Wednesday, October 14, 2009

Intensely sad..

I guess I have started hating you! Everything about you. You can be so angellic but everything yours is so demonic. Eating up every joy that I have. Leaving me with only despair. Do you seriously enjoy messing up with my life?
I have reminded myself for more than a thrillion time now that whatever we share, whatever we build, all are just an ideology to make us feel good about our too-highly-pride-in friendship. In fact, we are not at all comfortable with each other's presence. Still, we are ignorant of that so OBVIOUS fact and TRUTH! Living in an imagery world.
I have again replicated my darnest mistake ever. Investinyg on something that I am not sure is mine! Regretting each makes me a real fool. Leaving me to feel only devastated and flabergasted. I now believed that the sooner I withdraw myself from this craze, the better!
You have them already. To them you turn to when you are troubled. I serve only as a stand-by. So clever aa you? Just in case they are not around, you would still have me by your side. U used me so effectively. Smiling sweetly when you make your comeback and I foolishly grant u another chance.

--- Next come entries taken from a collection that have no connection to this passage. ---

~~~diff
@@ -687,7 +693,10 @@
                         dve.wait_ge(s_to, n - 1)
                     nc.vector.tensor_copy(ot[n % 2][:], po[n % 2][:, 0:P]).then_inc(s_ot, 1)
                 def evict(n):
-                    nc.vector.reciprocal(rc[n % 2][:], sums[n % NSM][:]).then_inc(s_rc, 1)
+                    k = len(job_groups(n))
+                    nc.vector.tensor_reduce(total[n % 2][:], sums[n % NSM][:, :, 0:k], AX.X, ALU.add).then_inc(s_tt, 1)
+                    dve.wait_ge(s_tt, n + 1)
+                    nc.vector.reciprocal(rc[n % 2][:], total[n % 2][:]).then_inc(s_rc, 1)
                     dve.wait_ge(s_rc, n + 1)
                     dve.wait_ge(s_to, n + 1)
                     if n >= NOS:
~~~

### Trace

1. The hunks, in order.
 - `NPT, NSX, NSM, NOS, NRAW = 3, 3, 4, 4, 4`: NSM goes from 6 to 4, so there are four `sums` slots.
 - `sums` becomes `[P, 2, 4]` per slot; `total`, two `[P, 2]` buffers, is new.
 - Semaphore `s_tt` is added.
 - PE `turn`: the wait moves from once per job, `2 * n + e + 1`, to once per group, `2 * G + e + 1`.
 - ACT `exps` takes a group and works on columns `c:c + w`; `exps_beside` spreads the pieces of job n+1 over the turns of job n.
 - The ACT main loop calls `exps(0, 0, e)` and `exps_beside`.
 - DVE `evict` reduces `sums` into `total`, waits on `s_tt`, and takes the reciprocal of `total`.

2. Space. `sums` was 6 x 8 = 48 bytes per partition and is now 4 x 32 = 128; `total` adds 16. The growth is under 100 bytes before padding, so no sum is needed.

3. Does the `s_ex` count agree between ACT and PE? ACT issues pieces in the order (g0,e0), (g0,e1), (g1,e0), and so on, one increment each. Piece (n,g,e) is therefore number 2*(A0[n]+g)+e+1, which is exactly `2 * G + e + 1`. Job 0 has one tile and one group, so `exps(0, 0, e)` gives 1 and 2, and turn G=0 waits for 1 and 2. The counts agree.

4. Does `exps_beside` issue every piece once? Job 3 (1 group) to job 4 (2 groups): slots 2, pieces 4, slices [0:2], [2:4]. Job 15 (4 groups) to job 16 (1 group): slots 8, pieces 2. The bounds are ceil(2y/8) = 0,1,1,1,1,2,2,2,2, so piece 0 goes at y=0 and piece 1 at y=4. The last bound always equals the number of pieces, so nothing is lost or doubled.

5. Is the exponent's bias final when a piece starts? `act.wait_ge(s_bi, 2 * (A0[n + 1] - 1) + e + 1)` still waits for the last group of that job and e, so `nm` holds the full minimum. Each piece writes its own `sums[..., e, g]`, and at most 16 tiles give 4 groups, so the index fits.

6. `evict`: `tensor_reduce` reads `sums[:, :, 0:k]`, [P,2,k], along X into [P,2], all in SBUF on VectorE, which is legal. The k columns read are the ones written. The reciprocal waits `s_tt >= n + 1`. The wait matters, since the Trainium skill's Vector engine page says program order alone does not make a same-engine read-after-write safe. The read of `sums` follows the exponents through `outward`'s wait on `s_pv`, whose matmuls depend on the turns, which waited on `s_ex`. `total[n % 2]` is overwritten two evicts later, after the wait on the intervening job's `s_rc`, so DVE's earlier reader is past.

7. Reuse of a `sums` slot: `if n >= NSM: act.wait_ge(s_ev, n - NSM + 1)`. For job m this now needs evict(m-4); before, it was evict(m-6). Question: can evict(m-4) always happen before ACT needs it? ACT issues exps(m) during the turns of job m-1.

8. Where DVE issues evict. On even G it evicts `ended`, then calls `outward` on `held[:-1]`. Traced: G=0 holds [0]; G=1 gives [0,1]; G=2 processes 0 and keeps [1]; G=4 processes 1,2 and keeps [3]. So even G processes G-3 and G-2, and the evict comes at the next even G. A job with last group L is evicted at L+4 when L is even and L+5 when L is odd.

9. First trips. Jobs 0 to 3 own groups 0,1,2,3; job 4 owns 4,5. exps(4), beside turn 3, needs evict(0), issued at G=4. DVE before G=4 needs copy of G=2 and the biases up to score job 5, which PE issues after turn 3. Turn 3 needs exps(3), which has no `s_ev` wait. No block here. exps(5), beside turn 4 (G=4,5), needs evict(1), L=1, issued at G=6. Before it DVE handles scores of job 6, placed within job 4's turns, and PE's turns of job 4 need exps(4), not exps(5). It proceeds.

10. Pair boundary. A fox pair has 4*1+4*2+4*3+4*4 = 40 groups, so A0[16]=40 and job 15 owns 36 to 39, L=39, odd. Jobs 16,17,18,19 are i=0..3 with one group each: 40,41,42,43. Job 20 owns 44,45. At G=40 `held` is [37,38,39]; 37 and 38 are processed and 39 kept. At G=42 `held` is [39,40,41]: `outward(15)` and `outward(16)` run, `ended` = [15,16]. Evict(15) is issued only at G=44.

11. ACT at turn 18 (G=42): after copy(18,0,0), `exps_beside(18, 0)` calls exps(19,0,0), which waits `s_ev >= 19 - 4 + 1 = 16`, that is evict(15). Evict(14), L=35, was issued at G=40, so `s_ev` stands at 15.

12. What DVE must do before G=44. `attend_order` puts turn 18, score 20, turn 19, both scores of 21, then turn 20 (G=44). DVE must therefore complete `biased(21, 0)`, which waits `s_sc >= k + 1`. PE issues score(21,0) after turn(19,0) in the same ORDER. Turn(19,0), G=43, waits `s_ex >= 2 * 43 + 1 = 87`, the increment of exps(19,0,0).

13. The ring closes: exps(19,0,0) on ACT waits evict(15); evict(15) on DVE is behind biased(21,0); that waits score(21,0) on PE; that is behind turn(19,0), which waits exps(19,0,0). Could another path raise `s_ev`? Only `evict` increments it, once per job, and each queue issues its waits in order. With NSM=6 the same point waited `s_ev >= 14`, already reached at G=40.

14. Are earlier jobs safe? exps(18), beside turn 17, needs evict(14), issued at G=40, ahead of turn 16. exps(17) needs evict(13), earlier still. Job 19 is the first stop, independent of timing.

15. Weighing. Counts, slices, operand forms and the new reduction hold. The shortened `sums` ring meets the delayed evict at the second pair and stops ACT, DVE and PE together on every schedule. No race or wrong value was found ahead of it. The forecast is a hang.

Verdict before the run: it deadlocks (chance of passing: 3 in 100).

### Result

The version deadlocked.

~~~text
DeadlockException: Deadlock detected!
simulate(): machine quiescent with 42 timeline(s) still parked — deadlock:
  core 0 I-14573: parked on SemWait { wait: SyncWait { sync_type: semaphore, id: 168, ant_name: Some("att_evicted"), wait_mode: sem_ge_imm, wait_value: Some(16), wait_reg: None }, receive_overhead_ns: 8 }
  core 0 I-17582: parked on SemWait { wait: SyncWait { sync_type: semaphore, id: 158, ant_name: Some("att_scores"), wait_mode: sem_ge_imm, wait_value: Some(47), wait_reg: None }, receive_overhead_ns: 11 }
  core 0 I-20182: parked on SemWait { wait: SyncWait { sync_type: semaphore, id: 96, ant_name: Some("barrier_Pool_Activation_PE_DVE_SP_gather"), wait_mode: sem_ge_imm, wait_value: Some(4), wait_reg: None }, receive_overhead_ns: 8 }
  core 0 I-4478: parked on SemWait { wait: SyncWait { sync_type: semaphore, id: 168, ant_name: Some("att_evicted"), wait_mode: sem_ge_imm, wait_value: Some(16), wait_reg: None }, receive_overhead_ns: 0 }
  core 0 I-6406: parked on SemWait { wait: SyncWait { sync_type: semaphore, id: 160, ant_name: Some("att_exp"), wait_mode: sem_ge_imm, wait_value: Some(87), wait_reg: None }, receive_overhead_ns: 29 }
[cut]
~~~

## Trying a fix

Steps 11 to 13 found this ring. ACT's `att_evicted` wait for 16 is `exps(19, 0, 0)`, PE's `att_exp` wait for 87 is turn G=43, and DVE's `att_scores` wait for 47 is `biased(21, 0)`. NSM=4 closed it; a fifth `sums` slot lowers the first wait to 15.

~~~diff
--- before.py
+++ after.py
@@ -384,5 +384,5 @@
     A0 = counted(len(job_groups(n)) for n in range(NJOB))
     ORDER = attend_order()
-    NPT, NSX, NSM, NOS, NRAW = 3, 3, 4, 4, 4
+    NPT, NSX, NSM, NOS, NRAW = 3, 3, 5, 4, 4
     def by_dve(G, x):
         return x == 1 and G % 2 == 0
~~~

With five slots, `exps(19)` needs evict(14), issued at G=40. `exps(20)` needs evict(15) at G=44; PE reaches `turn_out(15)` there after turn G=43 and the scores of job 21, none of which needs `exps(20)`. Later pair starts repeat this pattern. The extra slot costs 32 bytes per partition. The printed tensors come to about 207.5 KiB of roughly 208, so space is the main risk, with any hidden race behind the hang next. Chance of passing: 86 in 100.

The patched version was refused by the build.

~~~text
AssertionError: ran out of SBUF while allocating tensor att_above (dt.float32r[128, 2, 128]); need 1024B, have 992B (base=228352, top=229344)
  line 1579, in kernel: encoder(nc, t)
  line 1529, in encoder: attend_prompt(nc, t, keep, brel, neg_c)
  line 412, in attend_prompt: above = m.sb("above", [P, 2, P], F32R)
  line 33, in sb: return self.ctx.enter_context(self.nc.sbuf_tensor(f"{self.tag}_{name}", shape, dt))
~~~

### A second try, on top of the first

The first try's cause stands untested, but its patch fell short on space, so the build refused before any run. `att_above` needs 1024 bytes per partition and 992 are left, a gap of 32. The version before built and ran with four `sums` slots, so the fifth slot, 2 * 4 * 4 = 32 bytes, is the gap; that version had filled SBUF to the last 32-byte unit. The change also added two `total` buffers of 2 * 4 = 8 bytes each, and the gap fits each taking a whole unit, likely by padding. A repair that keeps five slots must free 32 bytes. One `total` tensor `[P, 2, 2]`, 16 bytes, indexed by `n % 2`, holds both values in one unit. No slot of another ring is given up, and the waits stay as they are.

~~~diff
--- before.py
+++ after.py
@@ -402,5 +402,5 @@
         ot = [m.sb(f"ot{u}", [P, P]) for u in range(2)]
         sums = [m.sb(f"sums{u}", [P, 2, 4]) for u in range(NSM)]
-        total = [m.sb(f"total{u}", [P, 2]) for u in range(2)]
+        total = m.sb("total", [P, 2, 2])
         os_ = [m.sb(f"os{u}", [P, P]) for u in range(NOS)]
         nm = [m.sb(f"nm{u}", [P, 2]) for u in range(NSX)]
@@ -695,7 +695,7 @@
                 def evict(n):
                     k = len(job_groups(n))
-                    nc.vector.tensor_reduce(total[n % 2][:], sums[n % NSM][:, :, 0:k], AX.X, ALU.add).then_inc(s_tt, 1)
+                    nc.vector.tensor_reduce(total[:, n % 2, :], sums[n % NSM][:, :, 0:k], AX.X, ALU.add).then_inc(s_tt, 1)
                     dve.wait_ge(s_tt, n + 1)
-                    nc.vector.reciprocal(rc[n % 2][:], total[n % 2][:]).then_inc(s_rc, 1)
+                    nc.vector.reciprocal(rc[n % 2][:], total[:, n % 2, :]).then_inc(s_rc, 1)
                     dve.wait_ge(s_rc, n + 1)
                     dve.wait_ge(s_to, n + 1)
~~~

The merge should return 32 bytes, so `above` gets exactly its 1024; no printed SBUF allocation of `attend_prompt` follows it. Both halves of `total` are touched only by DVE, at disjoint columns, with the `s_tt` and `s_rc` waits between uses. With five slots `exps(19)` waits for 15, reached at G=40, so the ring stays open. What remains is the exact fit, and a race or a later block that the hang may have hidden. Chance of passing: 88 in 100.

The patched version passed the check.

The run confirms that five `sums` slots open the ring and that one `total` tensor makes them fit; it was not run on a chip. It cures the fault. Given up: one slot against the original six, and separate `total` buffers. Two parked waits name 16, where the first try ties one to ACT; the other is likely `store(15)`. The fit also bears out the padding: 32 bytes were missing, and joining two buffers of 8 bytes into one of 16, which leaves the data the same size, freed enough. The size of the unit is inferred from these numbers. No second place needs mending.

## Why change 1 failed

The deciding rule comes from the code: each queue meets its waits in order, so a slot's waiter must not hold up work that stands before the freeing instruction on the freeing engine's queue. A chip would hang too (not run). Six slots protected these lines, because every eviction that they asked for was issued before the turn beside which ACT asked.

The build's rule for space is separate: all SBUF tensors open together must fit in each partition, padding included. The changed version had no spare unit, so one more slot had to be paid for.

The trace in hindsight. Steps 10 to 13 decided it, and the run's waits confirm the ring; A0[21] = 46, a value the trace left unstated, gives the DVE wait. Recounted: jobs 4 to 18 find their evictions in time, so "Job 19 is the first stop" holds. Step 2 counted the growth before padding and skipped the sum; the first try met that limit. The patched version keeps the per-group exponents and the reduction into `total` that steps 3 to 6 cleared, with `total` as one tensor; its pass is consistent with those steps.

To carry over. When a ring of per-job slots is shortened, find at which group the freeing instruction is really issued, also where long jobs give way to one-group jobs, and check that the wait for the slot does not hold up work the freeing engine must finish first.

I am so sick about this that I REALLY REALLY feel that I wanna puke! You are better off with them though you told me so many time that you enjoyed my company the most. Hey, I am not blind! You value them mountainiously high. I am just a spare part.
You just don't care, huh? Let's play the game you self-create then. I have enough! And yeah, in case you have forgotten, I am really GOOD at this game! The game commences now!